TASK STATEMENT: Set down exactly, from the records below, the line with "on gpsimd is" through the line with "- Gpsimd loses", and nothing else.

SOURCE INFORMATION:
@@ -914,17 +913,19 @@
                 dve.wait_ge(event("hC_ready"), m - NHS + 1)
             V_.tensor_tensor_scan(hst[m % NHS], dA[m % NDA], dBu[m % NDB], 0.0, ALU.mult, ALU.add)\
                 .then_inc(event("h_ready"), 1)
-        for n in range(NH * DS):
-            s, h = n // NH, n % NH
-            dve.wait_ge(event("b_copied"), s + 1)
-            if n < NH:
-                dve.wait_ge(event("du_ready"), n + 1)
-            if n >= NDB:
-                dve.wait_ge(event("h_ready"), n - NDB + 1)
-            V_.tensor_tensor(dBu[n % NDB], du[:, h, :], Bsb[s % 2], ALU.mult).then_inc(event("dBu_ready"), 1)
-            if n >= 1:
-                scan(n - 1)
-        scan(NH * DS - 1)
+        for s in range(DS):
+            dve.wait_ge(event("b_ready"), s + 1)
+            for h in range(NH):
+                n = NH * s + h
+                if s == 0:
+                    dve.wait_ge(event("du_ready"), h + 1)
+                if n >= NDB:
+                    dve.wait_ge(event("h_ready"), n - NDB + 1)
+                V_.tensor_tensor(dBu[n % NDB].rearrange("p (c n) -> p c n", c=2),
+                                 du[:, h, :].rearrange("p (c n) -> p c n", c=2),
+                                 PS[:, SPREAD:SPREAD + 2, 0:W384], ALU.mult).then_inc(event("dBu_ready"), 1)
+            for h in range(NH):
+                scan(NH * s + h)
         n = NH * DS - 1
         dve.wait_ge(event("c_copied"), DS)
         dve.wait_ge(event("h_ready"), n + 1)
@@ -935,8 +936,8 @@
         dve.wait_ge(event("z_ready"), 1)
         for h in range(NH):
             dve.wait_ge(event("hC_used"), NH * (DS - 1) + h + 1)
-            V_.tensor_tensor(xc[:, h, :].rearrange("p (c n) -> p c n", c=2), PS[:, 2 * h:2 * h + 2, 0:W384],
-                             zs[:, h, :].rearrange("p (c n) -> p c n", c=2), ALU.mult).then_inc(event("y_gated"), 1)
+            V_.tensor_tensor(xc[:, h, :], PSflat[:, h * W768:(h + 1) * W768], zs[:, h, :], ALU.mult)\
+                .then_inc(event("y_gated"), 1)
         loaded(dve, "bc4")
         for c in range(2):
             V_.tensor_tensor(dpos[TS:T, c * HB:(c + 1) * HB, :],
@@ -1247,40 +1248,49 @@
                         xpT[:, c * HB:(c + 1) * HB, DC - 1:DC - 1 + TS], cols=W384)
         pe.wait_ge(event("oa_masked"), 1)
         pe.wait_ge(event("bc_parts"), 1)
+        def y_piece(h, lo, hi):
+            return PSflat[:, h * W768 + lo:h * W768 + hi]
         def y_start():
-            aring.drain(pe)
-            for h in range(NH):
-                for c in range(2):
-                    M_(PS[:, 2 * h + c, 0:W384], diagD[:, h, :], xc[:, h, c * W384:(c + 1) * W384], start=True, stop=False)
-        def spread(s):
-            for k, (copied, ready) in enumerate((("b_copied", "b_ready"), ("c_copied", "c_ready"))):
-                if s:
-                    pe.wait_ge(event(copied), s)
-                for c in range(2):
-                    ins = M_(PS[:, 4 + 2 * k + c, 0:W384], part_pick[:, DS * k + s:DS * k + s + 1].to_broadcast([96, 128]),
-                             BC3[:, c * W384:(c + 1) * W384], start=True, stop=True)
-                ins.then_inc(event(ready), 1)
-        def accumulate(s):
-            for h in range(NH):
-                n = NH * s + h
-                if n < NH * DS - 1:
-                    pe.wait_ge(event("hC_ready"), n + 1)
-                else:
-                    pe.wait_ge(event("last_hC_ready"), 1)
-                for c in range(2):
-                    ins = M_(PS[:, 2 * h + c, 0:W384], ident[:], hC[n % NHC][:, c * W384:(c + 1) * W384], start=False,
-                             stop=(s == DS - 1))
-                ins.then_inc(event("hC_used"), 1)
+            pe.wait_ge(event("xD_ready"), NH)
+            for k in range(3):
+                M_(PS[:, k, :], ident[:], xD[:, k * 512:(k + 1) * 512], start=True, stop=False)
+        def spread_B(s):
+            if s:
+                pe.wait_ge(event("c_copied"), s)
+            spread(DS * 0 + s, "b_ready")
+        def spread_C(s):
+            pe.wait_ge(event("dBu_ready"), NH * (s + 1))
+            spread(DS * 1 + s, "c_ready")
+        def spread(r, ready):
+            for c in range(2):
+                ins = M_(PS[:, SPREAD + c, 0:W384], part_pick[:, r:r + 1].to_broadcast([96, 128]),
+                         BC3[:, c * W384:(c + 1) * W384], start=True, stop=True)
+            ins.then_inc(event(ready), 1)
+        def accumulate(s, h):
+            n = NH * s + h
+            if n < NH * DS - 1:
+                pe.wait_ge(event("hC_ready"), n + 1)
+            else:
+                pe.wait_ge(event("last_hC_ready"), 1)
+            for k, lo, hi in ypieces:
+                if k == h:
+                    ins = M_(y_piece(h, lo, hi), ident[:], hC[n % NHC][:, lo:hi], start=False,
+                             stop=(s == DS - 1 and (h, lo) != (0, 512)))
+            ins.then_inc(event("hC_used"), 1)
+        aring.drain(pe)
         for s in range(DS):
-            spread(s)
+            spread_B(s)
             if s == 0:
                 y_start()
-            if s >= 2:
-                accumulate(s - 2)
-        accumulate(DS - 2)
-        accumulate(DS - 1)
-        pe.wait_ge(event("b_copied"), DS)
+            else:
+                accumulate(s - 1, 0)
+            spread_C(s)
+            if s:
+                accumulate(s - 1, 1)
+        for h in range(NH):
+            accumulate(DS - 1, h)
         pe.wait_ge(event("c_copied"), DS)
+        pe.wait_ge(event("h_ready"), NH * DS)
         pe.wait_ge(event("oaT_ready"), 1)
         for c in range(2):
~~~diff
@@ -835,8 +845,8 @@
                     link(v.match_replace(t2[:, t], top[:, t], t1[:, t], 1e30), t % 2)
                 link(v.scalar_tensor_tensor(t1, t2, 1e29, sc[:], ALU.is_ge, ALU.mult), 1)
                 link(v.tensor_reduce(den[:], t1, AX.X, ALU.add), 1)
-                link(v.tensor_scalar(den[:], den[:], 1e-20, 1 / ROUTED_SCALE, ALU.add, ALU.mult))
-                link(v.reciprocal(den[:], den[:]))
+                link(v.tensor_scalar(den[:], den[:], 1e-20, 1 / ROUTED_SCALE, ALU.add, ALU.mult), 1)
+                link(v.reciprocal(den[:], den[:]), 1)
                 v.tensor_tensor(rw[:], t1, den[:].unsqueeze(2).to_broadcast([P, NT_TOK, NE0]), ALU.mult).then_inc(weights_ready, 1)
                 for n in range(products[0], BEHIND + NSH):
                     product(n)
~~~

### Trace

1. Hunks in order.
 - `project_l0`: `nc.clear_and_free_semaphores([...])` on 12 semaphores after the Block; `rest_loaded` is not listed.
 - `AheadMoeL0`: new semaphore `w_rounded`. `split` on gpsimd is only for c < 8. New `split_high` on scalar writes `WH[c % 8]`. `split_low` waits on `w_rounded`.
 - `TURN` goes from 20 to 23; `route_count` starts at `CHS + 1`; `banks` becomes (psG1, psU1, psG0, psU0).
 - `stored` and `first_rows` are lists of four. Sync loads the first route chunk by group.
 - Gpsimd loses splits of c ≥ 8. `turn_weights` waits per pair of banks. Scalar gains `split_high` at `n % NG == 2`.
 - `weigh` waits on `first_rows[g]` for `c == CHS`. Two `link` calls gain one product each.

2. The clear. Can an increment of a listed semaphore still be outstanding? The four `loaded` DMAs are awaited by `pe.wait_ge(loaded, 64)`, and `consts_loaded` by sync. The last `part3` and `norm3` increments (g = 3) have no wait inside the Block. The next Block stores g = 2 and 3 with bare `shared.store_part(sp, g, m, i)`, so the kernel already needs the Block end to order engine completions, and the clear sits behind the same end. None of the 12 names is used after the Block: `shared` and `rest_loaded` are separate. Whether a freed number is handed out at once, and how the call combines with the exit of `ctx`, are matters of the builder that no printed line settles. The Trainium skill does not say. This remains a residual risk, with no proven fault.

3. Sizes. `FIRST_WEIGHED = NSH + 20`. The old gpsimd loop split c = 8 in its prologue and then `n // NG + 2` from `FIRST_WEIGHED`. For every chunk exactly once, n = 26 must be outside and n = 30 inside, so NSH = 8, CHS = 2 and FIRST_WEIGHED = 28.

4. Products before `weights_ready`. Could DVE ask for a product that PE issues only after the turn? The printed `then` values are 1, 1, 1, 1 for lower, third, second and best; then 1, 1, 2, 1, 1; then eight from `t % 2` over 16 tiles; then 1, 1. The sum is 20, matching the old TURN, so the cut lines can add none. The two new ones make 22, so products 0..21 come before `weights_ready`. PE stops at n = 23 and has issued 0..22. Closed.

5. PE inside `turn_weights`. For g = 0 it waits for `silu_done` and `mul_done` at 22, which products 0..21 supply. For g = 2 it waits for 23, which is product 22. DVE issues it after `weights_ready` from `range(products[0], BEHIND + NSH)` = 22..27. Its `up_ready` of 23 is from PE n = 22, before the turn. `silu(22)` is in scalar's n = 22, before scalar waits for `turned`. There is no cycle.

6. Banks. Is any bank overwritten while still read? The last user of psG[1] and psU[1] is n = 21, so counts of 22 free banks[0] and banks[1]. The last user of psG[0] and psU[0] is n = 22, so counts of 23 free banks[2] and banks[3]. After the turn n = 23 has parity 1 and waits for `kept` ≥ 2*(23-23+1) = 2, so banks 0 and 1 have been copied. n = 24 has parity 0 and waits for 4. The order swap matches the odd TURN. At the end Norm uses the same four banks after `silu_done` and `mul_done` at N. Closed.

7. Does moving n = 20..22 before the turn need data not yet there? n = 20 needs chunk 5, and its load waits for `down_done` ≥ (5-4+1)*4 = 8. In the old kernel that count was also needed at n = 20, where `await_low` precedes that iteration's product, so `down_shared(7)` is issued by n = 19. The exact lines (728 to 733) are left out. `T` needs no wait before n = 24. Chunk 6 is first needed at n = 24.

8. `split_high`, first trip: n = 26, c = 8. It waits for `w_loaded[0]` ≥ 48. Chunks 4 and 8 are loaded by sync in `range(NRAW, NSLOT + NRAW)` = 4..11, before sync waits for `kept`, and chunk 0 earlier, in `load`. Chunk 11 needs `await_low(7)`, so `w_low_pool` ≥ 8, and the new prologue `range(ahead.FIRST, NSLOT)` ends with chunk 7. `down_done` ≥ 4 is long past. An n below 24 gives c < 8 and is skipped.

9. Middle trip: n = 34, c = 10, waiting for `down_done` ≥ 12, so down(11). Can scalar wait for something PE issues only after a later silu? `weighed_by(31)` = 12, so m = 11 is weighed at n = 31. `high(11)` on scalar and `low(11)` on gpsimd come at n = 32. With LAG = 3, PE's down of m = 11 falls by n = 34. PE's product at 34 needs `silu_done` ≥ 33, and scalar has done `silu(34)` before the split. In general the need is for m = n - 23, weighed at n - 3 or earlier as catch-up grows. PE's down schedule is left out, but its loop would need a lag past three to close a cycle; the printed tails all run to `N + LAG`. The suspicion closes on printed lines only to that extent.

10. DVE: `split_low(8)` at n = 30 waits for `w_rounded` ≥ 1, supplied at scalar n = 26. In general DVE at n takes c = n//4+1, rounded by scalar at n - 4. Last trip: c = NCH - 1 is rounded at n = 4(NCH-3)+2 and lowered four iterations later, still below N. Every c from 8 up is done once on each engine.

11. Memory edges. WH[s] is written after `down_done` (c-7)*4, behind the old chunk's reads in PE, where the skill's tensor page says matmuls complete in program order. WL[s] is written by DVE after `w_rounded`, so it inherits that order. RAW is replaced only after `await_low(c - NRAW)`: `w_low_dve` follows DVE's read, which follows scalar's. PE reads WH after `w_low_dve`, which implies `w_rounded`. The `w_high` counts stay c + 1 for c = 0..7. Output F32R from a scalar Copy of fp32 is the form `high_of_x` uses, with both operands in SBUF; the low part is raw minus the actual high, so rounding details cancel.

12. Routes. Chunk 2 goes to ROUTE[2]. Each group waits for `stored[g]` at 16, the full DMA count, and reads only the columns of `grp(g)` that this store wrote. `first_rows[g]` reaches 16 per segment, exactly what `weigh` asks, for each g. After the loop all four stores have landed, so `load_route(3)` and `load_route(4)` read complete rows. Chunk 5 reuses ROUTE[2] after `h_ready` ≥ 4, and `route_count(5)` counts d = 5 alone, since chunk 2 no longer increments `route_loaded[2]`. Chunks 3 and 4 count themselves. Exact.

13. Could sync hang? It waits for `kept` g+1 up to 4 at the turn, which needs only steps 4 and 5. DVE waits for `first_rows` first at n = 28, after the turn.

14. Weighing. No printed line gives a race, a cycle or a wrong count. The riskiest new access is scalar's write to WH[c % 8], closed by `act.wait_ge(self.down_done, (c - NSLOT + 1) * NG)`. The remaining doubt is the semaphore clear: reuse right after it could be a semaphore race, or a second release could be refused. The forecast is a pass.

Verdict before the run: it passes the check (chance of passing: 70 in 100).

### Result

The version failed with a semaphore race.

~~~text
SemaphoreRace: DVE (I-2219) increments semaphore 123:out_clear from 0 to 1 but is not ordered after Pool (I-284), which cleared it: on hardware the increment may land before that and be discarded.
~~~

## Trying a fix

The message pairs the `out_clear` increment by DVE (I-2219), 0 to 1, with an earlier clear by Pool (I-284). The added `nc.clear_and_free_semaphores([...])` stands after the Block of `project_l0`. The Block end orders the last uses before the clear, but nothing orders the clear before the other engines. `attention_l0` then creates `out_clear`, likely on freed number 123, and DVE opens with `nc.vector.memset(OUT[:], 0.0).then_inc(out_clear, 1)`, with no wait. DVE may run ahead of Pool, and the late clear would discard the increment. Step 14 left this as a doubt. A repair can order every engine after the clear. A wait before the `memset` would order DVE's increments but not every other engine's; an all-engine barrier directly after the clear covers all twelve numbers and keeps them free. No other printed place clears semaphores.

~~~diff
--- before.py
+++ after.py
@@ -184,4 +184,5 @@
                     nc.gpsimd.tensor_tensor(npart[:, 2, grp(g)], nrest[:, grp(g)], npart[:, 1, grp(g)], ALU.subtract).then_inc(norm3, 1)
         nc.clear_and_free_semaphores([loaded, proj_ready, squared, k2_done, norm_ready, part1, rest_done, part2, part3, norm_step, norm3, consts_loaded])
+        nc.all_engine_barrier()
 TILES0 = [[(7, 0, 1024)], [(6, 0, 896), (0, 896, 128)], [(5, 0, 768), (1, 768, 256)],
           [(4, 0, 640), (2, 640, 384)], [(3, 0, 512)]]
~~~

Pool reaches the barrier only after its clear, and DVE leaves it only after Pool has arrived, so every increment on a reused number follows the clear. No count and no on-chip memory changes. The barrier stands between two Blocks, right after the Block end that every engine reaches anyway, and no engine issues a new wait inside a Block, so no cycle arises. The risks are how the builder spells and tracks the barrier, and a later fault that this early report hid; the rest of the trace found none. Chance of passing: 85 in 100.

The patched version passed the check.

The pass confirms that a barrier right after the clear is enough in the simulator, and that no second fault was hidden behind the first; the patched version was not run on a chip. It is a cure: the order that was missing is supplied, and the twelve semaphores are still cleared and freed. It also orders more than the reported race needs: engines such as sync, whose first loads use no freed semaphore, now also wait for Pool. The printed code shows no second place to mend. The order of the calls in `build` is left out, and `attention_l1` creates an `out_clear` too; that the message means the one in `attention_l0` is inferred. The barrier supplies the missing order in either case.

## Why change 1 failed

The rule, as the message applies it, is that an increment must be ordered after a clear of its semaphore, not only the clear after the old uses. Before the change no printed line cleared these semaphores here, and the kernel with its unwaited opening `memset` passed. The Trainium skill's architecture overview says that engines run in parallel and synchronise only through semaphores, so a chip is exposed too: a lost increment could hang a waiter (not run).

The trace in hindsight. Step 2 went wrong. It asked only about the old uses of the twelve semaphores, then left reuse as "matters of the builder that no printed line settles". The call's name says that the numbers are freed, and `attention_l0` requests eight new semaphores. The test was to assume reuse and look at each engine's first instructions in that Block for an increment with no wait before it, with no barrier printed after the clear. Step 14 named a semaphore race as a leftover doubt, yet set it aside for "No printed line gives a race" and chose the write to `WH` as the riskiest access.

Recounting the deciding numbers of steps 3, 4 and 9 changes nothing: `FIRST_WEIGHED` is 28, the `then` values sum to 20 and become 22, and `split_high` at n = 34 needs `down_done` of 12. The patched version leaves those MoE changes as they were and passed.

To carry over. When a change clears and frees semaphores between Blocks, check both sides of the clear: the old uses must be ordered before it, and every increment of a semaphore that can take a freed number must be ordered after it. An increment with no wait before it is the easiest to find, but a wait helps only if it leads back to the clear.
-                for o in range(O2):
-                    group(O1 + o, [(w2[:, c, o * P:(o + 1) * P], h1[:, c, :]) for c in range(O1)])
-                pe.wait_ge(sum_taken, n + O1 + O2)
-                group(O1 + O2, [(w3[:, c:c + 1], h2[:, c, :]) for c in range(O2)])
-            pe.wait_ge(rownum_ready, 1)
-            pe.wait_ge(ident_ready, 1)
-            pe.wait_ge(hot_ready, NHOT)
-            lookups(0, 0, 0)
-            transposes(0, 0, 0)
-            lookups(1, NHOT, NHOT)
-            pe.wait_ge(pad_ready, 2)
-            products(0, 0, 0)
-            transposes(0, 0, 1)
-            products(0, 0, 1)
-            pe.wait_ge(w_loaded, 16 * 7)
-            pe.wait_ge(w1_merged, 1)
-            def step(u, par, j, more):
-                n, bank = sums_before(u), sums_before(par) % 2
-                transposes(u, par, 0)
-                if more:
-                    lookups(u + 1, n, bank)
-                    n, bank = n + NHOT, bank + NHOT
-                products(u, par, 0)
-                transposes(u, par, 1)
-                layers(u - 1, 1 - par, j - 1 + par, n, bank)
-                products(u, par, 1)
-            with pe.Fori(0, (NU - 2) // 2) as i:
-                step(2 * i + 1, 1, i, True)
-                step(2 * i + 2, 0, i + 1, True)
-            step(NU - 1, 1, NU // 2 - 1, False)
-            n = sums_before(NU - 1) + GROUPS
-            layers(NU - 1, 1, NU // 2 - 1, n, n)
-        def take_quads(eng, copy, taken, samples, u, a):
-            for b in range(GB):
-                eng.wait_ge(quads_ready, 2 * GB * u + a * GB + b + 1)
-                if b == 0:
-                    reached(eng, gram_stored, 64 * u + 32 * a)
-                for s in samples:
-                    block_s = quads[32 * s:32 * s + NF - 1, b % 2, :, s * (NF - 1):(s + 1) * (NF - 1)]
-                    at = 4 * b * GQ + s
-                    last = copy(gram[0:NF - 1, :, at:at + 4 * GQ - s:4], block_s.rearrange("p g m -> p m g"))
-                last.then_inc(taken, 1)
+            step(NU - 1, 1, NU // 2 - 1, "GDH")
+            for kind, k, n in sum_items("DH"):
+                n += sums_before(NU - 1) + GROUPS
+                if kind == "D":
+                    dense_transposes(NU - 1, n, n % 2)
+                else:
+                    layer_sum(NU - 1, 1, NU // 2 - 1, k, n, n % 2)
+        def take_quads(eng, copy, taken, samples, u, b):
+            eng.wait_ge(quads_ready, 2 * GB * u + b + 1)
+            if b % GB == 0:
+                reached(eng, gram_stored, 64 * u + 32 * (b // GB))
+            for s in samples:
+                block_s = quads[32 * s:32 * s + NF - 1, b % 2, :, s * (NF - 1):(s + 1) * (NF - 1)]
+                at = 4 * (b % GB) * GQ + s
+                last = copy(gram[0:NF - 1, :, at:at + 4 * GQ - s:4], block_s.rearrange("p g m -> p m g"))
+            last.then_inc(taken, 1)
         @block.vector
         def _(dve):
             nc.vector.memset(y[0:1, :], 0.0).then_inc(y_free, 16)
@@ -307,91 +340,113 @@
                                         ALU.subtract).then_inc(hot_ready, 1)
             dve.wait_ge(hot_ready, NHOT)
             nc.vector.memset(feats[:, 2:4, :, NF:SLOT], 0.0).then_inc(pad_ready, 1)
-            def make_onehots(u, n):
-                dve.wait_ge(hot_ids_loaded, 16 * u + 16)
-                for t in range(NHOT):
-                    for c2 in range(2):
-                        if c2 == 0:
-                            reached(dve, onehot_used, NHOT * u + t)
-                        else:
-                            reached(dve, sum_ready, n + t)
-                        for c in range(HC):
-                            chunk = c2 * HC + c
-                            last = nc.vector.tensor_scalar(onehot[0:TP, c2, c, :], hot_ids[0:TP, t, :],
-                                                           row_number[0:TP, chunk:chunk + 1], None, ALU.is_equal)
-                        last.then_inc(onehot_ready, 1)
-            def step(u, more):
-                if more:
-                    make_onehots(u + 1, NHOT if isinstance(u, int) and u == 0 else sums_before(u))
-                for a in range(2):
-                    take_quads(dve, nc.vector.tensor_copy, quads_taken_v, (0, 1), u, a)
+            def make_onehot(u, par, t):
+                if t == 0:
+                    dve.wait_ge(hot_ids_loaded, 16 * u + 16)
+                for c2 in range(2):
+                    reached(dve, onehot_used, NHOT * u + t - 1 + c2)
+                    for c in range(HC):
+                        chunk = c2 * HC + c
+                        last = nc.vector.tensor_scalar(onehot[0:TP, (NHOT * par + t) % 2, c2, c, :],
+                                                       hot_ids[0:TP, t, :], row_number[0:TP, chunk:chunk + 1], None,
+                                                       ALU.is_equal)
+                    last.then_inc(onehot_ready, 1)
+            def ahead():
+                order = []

TASK RESPONSE:
 - `AheadMoeL0`: new semaphore `w_rounded`. `split` on gpsimd is only for c < 8. New `split_high` on scalar writes `WH[c % 8]`. `split_low` waits on `w_rounded`.
 - `TURN` goes from 20 to 23; `route_count` starts at `CHS + 1`; `banks` becomes (psG1, psU1, psG0, psU0).
 - `stored` and `first_rows` are lists of four. Sync loads the first route chunk by group.
 - Gpsimd loses splits of c ≥ 8. `turn_weights` waits per pair of banks. Scalar gains `split_high` at `n % NG == 2`.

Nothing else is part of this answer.